UniCoRN: Unified Commented Retrieval Network with LMMs

TL;DR

UniCoRN tackles the challenge of combining complex visio-linguistic reasoning with retrieval by freezing a base Large Multimodal Model and introducing two interconnected modules: Comment-aware Retrieval and Retrieval-aware Generation. A trainable Entity Adapter injects retrieved multimodal content into the LMM's input stream, enabling coherent, grounded comments that accompany retrieved answers. The paper introduces the Commented Retrieval (CoR) task and two datasets, CIRR-CoR and Wiki-CoR, and demonstrates substantial improvements over state-of-the-art baselines in both retrieval (up to significant recall gains) and commenting (METEOR/BEM metrics) across multiple domains. The approach preserves the LMM’s original capabilities while adding retrieval and commenting functionality, offering a practical pathway for integrated multimodal search and explanatory QA in real-world scenarios.

Abstract

Multimodal retrieval methods have limitations in handling complex, compositional queries that require reasoning about the visual content of both the query and the retrieved entities. On the other hand, Large Multimodal Models (LMMs) can answer with language to more complex visual questions, but without the inherent ability to retrieve relevant entities to support their answers. We aim to address these limitations with UniCoRN, a Unified Commented Retrieval Network that combines the strengths of composed multimodal retrieval methods and generative language approaches, going beyond Retrieval-Augmented Generation (RAG). We introduce an entity adapter module to inject the retrieved multimodal entities back into the LMM, so it can attend to them while generating answers and comments. By keeping the base LMM frozen, UniCoRN preserves its original capabilities while being able to perform both retrieval and text generation tasks under a single integrated framework. To assess these new abilities, we introduce the Commented Retrieval task (CoR) and a corresponding dataset, with the goal of retrieving an image that accurately answers a given question and generate an additional textual response that provides further clarification and details about the visual information. We demonstrate the effectiveness of UniCoRN on several datasets showing improvements of +4.5% recall over the state of the art for composed multimodal retrieval and of +14.9% METEOR / +18.4% BEM over RAG for commenting in CoR.

Paper Structure

This paper contains 21 sections, 8 equations, 5 figures, 4 tables.

Figures (5)

  • Figure 1: Commented retrieval. Given an query image and question, UniCoRN can retrieve an image from a database and can produce a textual answer that offers further clarification and details.
  • Figure 2: Comment-aware Retrieval. The query is inputed to both a CLIP-trained image-text encoder and an LMM. The LMM representation is projected to the space of the image-text encoder.

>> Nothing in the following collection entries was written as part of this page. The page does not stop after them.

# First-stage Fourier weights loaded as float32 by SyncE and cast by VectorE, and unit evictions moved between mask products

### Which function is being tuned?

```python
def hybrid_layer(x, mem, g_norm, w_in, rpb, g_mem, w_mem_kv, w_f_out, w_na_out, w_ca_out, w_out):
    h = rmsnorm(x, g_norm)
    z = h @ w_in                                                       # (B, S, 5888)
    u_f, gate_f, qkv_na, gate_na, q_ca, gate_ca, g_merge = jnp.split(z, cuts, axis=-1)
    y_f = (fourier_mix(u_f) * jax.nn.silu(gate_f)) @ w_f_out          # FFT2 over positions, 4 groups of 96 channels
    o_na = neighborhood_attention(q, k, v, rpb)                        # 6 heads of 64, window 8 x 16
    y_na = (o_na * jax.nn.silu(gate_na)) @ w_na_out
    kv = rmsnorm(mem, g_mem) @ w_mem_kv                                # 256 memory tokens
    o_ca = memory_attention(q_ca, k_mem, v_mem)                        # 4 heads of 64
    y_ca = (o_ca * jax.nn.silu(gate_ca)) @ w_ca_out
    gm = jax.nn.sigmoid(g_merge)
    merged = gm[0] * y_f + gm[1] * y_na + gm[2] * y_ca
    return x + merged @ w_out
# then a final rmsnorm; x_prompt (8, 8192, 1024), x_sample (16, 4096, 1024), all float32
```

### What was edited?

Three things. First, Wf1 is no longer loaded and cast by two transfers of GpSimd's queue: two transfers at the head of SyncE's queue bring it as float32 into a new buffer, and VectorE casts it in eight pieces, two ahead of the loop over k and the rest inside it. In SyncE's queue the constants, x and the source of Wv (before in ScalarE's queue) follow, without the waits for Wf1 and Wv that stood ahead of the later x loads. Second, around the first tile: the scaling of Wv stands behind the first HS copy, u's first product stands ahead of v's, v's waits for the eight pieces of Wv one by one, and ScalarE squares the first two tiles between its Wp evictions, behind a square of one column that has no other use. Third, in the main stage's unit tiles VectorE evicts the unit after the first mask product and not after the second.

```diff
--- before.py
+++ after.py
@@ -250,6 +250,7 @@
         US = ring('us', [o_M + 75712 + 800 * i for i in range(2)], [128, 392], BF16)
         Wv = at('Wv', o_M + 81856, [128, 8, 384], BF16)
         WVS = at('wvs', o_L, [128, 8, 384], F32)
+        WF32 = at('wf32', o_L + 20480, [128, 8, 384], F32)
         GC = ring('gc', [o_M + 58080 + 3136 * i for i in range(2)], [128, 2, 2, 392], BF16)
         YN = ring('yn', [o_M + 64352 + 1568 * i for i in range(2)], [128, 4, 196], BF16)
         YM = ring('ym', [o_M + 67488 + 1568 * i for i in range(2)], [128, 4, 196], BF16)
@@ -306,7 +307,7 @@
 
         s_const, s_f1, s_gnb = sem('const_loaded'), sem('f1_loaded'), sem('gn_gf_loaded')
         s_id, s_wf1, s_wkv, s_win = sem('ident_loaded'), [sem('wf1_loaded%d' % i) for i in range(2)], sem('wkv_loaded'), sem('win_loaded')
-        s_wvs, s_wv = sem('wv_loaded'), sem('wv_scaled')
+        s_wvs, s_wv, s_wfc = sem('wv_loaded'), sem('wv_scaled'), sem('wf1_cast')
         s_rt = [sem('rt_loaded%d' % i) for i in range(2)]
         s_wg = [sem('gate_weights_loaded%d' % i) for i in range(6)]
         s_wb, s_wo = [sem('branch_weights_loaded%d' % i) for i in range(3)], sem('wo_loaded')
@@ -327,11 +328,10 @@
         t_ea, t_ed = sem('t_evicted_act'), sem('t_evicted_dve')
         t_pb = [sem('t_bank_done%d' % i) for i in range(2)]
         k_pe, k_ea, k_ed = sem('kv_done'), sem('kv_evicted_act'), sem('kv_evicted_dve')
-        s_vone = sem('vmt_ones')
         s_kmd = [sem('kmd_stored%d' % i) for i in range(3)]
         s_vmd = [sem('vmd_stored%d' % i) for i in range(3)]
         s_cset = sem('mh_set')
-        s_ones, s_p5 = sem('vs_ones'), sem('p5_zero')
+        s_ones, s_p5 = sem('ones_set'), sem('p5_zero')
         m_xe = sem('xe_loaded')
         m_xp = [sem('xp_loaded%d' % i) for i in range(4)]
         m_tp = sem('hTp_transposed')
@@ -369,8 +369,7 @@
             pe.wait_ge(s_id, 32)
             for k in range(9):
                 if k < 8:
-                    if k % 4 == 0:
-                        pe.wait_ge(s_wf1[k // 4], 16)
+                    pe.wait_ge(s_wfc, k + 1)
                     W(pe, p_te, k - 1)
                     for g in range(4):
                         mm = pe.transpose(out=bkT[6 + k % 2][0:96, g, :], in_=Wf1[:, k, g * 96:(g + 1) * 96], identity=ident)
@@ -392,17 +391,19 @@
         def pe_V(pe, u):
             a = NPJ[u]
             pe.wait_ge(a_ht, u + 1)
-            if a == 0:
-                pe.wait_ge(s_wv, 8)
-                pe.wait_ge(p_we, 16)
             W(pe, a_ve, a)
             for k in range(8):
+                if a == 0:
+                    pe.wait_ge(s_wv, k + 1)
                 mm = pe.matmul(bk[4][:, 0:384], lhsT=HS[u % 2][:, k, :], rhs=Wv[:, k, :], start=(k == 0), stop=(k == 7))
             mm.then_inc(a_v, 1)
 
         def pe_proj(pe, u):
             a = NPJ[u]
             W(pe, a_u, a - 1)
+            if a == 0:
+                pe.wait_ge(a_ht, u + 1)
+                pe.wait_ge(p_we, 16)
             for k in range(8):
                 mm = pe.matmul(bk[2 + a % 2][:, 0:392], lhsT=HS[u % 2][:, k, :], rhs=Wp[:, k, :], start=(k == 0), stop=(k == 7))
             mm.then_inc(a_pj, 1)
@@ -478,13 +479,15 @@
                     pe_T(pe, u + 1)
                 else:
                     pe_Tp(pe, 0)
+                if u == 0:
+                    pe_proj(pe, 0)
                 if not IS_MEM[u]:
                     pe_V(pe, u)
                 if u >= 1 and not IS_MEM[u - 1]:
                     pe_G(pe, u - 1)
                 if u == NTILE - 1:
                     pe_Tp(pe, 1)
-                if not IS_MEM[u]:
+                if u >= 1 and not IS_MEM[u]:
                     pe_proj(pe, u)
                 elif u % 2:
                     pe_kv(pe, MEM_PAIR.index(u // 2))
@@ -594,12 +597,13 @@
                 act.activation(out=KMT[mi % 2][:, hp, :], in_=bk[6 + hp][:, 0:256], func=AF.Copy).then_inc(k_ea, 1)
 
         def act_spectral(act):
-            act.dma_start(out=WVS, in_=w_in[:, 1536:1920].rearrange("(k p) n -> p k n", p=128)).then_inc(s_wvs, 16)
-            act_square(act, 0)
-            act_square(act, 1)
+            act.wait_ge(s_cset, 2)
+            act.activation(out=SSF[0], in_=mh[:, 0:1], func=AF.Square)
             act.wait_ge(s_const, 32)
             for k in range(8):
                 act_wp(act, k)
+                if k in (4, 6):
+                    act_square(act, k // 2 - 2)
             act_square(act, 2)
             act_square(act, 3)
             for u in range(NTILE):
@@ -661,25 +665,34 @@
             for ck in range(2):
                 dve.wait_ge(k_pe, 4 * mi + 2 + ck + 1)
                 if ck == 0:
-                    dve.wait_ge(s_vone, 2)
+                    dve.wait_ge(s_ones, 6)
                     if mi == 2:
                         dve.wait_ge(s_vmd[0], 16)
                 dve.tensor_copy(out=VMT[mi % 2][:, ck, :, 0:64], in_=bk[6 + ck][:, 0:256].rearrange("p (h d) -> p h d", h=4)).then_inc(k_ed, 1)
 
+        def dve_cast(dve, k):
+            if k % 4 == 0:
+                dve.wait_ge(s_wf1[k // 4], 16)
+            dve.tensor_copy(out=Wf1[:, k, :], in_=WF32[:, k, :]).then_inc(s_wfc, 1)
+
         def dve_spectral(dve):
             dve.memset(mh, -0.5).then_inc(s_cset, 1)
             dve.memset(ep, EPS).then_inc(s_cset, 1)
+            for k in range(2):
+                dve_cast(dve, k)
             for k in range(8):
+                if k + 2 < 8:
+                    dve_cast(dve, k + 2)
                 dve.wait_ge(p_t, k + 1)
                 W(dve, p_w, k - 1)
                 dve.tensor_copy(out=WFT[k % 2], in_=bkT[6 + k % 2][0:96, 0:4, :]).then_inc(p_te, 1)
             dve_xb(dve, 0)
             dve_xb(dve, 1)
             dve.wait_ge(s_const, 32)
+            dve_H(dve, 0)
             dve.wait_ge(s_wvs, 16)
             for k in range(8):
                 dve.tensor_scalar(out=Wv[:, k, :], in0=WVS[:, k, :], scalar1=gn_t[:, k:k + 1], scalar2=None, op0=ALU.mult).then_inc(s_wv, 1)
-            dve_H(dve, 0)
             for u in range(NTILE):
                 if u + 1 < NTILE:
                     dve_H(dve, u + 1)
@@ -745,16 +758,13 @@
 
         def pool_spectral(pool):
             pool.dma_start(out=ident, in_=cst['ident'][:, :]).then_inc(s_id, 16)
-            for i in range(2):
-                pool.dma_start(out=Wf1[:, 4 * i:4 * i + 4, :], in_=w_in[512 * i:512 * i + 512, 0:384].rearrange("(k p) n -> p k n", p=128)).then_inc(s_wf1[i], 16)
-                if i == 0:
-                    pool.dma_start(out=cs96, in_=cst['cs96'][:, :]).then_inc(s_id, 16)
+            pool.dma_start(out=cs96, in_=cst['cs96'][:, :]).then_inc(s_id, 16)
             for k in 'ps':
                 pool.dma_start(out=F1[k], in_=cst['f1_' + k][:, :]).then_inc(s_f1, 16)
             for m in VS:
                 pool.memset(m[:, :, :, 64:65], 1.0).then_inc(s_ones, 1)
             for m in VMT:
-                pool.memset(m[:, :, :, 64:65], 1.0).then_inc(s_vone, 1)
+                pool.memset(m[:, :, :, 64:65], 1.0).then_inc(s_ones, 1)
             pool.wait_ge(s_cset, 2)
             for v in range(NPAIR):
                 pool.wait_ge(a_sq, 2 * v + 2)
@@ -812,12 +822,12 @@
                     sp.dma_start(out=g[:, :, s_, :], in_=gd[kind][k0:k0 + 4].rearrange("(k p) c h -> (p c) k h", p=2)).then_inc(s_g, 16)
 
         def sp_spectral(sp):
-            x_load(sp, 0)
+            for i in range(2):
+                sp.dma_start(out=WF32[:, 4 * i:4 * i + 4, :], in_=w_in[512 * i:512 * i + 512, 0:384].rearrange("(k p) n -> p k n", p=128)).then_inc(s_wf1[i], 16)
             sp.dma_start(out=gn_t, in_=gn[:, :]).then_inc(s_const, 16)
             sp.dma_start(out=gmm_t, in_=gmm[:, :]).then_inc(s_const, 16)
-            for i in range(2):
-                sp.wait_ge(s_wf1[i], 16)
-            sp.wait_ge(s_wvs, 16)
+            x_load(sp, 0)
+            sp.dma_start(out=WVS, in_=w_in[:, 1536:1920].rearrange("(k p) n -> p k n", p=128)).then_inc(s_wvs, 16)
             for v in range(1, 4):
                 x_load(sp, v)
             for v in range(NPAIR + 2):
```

Alignment of query and targets is done using contrastive loss.
  • Figure 3: Retrieval-aware Generation. The query image and text are fed to the LMM, which asks the retriever for relevant entities. The best entity is provided to the user and adapted into the LMM, so it can attend to it for generating a useful comment.
  • Figure 4: Qualitative results retrieval. We show retrieved images for UniIR and UniCoRN on three datasets. Captions are not displayed because of space limits.
  • Figure 5: Qualitative results. We show retrieved images and comments for UniIR with RAG and UniCoRN on two different datasets. Comments highlighted in red indicate responses that either do not answer the original question or are not related to the retrieved image.